## What to work on
Copy out each line of the data below in which "cannot" appears.
[Opening Records for this task section]
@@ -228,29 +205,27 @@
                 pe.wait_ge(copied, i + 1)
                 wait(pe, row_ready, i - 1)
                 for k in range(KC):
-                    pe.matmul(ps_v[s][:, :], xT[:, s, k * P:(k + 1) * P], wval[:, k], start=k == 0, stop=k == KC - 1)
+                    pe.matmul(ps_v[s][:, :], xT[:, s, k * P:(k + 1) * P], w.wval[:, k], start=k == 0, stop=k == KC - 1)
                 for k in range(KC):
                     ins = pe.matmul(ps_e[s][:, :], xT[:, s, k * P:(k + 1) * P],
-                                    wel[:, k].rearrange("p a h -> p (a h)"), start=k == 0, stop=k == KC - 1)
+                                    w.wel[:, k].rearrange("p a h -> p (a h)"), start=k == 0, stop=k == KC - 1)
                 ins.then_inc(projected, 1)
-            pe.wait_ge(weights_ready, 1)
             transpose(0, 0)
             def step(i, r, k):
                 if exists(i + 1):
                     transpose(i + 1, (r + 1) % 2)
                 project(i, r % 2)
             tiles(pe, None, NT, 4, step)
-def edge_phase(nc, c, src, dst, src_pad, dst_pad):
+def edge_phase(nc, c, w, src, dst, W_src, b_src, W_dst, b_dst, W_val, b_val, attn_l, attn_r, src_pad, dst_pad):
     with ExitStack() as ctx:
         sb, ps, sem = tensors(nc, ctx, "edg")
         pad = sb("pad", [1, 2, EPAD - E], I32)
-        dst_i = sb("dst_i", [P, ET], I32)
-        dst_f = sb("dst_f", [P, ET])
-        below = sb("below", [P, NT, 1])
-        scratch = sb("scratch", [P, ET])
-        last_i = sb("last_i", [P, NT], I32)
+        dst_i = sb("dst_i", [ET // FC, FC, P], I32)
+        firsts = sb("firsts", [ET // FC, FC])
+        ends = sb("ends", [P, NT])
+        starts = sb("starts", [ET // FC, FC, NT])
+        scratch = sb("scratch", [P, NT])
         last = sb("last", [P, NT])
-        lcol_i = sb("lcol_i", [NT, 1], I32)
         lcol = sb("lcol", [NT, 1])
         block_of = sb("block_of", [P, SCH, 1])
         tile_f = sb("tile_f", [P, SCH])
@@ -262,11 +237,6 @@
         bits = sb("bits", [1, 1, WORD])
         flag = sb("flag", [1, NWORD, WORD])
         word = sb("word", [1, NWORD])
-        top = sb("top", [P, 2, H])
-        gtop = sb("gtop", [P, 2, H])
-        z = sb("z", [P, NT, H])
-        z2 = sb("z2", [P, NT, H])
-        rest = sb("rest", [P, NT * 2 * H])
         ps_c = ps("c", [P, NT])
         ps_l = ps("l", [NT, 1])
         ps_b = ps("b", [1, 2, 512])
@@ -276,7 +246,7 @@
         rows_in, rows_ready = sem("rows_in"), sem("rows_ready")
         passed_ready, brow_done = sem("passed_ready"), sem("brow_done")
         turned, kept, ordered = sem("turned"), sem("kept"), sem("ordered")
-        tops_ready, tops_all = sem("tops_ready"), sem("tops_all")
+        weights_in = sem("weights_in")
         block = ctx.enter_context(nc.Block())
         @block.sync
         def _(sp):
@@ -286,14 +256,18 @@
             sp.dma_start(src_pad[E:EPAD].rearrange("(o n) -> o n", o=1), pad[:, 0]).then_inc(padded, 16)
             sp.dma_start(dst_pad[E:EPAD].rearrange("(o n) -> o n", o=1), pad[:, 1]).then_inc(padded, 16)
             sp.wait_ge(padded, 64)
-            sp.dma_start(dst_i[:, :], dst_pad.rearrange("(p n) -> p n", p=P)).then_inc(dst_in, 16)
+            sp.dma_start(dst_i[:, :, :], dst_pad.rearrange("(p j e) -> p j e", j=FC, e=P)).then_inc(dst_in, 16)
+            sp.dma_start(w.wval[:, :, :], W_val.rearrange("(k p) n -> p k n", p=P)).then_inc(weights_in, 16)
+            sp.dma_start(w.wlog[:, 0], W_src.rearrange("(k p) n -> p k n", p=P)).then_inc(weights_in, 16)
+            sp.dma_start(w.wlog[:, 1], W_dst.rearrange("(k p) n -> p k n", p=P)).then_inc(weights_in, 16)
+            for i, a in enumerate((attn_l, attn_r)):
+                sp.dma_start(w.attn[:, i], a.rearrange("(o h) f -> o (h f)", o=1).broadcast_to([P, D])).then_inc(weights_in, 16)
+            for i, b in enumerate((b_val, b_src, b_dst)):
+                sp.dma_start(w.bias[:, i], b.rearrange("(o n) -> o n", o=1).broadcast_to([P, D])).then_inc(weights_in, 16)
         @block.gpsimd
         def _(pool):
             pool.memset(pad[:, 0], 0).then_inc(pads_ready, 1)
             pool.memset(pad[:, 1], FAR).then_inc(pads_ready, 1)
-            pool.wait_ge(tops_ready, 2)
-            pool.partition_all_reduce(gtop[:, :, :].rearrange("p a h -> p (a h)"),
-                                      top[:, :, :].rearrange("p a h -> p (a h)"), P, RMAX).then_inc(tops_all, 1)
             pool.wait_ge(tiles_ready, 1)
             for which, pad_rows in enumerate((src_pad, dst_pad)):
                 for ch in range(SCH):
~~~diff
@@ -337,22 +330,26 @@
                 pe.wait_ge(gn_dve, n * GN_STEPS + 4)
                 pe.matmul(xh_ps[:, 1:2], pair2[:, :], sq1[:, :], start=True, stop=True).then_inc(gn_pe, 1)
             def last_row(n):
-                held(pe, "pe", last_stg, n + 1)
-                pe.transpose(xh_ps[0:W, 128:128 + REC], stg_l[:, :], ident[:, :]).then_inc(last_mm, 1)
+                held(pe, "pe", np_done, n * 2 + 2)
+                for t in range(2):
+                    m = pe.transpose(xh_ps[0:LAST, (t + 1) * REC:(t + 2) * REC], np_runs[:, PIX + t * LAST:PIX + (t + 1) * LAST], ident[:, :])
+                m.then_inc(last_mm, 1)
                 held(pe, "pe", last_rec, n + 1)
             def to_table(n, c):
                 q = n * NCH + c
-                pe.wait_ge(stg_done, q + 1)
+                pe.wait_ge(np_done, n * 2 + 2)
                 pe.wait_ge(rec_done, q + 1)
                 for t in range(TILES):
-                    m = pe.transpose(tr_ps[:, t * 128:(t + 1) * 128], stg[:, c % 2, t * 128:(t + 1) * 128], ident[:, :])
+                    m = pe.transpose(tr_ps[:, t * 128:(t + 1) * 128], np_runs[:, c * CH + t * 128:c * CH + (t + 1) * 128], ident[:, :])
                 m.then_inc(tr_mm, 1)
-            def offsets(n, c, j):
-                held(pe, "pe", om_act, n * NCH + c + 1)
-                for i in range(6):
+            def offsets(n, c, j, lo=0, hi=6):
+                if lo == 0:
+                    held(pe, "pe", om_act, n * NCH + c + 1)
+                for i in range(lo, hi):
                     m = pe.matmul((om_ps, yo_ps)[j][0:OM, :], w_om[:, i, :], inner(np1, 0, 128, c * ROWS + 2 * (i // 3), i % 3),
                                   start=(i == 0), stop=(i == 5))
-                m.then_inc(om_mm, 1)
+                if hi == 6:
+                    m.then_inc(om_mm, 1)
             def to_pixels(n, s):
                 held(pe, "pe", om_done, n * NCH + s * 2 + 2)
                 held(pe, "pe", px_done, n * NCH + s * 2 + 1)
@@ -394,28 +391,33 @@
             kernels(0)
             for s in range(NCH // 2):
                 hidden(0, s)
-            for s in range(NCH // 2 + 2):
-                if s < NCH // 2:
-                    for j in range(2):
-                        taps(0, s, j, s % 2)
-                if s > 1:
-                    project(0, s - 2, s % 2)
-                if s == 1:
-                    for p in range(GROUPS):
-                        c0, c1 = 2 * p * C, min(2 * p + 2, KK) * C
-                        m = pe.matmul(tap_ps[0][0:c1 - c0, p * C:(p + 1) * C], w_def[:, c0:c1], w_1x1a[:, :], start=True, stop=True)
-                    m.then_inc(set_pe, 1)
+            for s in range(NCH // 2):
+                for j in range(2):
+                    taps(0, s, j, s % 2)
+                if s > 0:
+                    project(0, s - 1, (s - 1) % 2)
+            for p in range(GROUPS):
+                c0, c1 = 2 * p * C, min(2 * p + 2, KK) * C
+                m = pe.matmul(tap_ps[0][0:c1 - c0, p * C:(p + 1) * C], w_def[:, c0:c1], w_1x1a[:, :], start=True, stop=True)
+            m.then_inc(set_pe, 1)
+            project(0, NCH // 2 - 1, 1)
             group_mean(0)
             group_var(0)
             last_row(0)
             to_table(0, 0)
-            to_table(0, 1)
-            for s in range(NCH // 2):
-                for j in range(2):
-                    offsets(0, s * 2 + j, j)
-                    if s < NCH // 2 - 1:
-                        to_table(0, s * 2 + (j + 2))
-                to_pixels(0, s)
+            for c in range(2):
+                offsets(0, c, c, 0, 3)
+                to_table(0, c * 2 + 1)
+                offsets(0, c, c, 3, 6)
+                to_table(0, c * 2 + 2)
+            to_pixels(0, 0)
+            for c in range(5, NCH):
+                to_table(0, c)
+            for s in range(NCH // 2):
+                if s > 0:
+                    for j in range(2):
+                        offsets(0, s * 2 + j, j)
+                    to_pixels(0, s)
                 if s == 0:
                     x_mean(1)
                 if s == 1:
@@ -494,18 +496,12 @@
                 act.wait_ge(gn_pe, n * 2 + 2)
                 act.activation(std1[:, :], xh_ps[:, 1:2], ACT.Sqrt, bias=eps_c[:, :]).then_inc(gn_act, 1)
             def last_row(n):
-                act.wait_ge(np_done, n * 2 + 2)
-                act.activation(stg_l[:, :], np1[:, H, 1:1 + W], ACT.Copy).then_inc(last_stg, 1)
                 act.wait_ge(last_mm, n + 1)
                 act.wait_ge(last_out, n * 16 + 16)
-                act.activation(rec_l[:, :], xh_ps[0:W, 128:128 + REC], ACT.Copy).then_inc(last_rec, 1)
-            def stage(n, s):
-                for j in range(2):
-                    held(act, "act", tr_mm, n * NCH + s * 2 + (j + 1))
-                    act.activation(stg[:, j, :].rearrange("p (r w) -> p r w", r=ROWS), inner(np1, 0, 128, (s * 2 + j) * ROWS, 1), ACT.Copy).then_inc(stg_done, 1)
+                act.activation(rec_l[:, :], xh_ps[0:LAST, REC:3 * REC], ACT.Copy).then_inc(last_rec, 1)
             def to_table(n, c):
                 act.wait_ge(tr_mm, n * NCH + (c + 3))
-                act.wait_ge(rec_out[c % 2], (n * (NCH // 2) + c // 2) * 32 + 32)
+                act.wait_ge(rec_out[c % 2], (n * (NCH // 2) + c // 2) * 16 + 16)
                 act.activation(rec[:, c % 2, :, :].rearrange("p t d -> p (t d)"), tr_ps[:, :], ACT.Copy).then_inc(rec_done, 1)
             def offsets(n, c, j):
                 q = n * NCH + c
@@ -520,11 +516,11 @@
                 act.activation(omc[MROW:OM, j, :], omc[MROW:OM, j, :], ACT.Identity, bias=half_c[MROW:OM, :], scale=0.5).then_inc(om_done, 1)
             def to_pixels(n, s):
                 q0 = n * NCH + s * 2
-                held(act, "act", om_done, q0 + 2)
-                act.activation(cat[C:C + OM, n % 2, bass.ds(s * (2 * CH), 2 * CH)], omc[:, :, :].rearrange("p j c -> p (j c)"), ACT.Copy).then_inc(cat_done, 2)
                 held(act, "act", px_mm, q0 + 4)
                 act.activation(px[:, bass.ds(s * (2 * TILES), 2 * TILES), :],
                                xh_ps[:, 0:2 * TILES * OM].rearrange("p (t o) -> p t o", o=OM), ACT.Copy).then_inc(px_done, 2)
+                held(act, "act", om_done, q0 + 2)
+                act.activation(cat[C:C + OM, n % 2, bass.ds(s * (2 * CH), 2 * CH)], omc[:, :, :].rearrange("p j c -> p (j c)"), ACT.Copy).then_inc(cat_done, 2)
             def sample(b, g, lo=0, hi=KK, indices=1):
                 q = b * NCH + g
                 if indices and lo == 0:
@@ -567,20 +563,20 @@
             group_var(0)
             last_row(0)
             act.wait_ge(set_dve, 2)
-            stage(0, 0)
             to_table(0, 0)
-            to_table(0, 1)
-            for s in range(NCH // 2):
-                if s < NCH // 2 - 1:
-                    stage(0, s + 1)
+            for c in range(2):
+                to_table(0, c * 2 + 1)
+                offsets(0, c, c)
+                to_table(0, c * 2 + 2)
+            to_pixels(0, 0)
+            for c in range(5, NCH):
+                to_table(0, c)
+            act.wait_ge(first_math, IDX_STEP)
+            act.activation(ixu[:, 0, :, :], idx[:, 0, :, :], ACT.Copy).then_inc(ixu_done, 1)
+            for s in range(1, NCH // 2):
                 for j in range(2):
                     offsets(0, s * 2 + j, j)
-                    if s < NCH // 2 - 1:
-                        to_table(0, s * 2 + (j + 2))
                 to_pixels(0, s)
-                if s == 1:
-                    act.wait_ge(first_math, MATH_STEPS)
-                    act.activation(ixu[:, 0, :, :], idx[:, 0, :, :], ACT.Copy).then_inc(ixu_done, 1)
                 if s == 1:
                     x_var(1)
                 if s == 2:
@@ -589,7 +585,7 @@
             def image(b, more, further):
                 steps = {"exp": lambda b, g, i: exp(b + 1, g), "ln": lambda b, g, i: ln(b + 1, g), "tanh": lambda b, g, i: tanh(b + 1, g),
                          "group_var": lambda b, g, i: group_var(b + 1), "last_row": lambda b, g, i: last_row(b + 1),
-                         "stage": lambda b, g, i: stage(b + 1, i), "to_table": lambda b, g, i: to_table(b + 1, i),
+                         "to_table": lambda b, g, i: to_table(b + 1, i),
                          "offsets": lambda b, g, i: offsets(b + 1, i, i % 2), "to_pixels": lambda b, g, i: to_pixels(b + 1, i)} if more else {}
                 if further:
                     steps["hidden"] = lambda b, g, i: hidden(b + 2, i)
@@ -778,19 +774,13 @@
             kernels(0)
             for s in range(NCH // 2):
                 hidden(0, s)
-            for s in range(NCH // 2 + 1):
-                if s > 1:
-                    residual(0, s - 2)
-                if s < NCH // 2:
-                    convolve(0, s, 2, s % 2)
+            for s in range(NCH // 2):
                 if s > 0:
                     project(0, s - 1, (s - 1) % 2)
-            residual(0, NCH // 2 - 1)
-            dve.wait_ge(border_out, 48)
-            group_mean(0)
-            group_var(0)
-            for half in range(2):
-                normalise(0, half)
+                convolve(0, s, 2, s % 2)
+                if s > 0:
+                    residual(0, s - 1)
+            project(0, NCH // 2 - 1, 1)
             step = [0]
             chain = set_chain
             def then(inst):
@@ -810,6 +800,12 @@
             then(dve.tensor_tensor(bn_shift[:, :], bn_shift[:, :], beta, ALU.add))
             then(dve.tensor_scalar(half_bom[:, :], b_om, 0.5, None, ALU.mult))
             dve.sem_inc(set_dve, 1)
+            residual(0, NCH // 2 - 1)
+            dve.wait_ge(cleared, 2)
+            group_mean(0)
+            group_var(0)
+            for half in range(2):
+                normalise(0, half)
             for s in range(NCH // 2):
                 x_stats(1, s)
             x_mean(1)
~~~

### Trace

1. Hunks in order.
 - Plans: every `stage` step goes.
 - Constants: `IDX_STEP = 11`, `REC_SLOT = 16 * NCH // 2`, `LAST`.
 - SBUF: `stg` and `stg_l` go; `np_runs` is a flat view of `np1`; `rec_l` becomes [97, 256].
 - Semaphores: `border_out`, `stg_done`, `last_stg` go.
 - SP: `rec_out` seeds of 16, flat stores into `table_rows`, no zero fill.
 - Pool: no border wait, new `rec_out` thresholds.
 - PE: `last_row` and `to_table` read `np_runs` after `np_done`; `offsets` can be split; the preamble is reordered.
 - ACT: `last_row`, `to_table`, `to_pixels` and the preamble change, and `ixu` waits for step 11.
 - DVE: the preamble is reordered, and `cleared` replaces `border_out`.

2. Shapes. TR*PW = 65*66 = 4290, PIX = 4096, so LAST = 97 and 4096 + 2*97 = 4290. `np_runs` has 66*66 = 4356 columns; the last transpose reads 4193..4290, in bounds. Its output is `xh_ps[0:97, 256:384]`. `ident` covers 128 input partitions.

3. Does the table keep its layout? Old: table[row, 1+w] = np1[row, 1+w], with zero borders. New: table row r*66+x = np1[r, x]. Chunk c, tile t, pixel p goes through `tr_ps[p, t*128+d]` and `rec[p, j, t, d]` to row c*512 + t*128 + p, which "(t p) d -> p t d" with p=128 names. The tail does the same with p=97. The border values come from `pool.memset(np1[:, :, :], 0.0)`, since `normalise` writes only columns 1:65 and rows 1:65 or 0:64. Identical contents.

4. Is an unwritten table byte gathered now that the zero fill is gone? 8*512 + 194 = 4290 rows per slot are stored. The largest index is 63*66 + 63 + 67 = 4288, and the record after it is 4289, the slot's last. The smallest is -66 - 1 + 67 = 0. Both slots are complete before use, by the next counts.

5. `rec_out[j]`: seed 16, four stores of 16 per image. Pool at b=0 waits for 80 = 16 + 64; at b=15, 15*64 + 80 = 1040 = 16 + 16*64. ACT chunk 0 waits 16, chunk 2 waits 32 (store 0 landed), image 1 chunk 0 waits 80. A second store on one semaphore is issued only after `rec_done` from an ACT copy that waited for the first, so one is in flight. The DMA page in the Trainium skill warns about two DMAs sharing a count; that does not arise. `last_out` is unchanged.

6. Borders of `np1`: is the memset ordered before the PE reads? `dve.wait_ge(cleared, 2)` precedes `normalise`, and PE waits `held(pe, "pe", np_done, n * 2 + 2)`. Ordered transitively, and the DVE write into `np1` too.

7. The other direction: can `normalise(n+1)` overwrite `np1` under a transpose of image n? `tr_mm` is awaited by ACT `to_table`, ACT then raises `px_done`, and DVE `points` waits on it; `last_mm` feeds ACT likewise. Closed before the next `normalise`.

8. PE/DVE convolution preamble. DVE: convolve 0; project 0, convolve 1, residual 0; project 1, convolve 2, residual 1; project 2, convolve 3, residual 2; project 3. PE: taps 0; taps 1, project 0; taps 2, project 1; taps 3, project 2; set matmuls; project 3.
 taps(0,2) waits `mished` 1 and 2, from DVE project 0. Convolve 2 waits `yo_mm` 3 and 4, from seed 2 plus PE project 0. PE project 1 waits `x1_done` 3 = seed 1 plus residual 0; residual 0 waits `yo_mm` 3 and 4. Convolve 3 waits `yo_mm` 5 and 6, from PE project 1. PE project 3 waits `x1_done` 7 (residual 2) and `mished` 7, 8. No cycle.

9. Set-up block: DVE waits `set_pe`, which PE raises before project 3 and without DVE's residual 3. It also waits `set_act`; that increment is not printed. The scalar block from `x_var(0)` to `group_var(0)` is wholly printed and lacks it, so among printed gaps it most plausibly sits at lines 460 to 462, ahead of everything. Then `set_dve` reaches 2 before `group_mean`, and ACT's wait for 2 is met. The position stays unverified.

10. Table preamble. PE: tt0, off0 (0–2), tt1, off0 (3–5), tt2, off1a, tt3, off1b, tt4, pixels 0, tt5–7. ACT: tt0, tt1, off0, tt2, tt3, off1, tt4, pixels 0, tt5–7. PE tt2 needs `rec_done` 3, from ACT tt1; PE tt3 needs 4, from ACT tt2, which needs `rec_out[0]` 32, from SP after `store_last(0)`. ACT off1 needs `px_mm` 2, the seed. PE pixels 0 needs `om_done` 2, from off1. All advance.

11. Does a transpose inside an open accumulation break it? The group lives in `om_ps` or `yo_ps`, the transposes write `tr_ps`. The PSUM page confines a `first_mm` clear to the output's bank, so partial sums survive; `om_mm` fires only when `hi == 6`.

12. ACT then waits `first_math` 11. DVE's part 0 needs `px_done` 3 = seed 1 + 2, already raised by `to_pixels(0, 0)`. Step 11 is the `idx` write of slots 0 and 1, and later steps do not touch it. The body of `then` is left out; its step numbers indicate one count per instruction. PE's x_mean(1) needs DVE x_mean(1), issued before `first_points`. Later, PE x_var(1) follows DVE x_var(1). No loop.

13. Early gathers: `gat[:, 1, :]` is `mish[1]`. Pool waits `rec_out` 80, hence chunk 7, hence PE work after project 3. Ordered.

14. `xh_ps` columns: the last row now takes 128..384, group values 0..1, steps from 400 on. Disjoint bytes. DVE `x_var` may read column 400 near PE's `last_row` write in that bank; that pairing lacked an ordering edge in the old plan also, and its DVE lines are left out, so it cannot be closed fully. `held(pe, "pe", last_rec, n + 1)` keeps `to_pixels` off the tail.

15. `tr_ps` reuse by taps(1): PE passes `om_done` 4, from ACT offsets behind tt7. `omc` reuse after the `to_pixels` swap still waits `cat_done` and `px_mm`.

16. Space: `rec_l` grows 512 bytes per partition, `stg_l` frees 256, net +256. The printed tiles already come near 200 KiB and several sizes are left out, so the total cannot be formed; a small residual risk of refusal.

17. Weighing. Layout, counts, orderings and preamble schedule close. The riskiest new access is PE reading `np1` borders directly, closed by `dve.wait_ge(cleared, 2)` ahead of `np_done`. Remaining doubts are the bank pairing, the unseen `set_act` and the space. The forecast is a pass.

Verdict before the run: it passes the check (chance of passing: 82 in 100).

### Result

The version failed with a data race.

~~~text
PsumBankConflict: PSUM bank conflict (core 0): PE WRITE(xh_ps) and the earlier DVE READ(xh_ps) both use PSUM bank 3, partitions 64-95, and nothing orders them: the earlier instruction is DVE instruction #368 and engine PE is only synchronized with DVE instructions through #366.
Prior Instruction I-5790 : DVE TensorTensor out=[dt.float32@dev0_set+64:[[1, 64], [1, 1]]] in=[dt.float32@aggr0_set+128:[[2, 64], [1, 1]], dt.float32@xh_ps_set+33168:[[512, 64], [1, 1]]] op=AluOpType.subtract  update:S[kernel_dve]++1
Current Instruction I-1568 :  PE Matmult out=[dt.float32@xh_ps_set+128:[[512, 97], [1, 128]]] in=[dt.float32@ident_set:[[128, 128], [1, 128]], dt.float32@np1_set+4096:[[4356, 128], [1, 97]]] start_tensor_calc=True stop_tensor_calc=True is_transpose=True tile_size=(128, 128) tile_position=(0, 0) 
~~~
[Closing Records for this task section]
## Result below
14. `xh_ps` columns: the last row now takes 128..384, group values 0..1, steps from 400 on. Disjoint bytes. DVE `x_var` may read column 400 near PE's `last_row` write in that bank; that pairing lacked an ordering edge in the old plan also, and its DVE lines are left out, so it cannot be closed fully. `held(pe, "pe", last_rec, n + 1)` keeps `to_pixels` off the tail.
16. Space: `rec_l` grows 512 bytes per partition, `stg_l` frees 256, net +256. The printed tiles already come near 200 KiB and several sizes are left out, so the total cannot be formed; a small residual risk of refusal.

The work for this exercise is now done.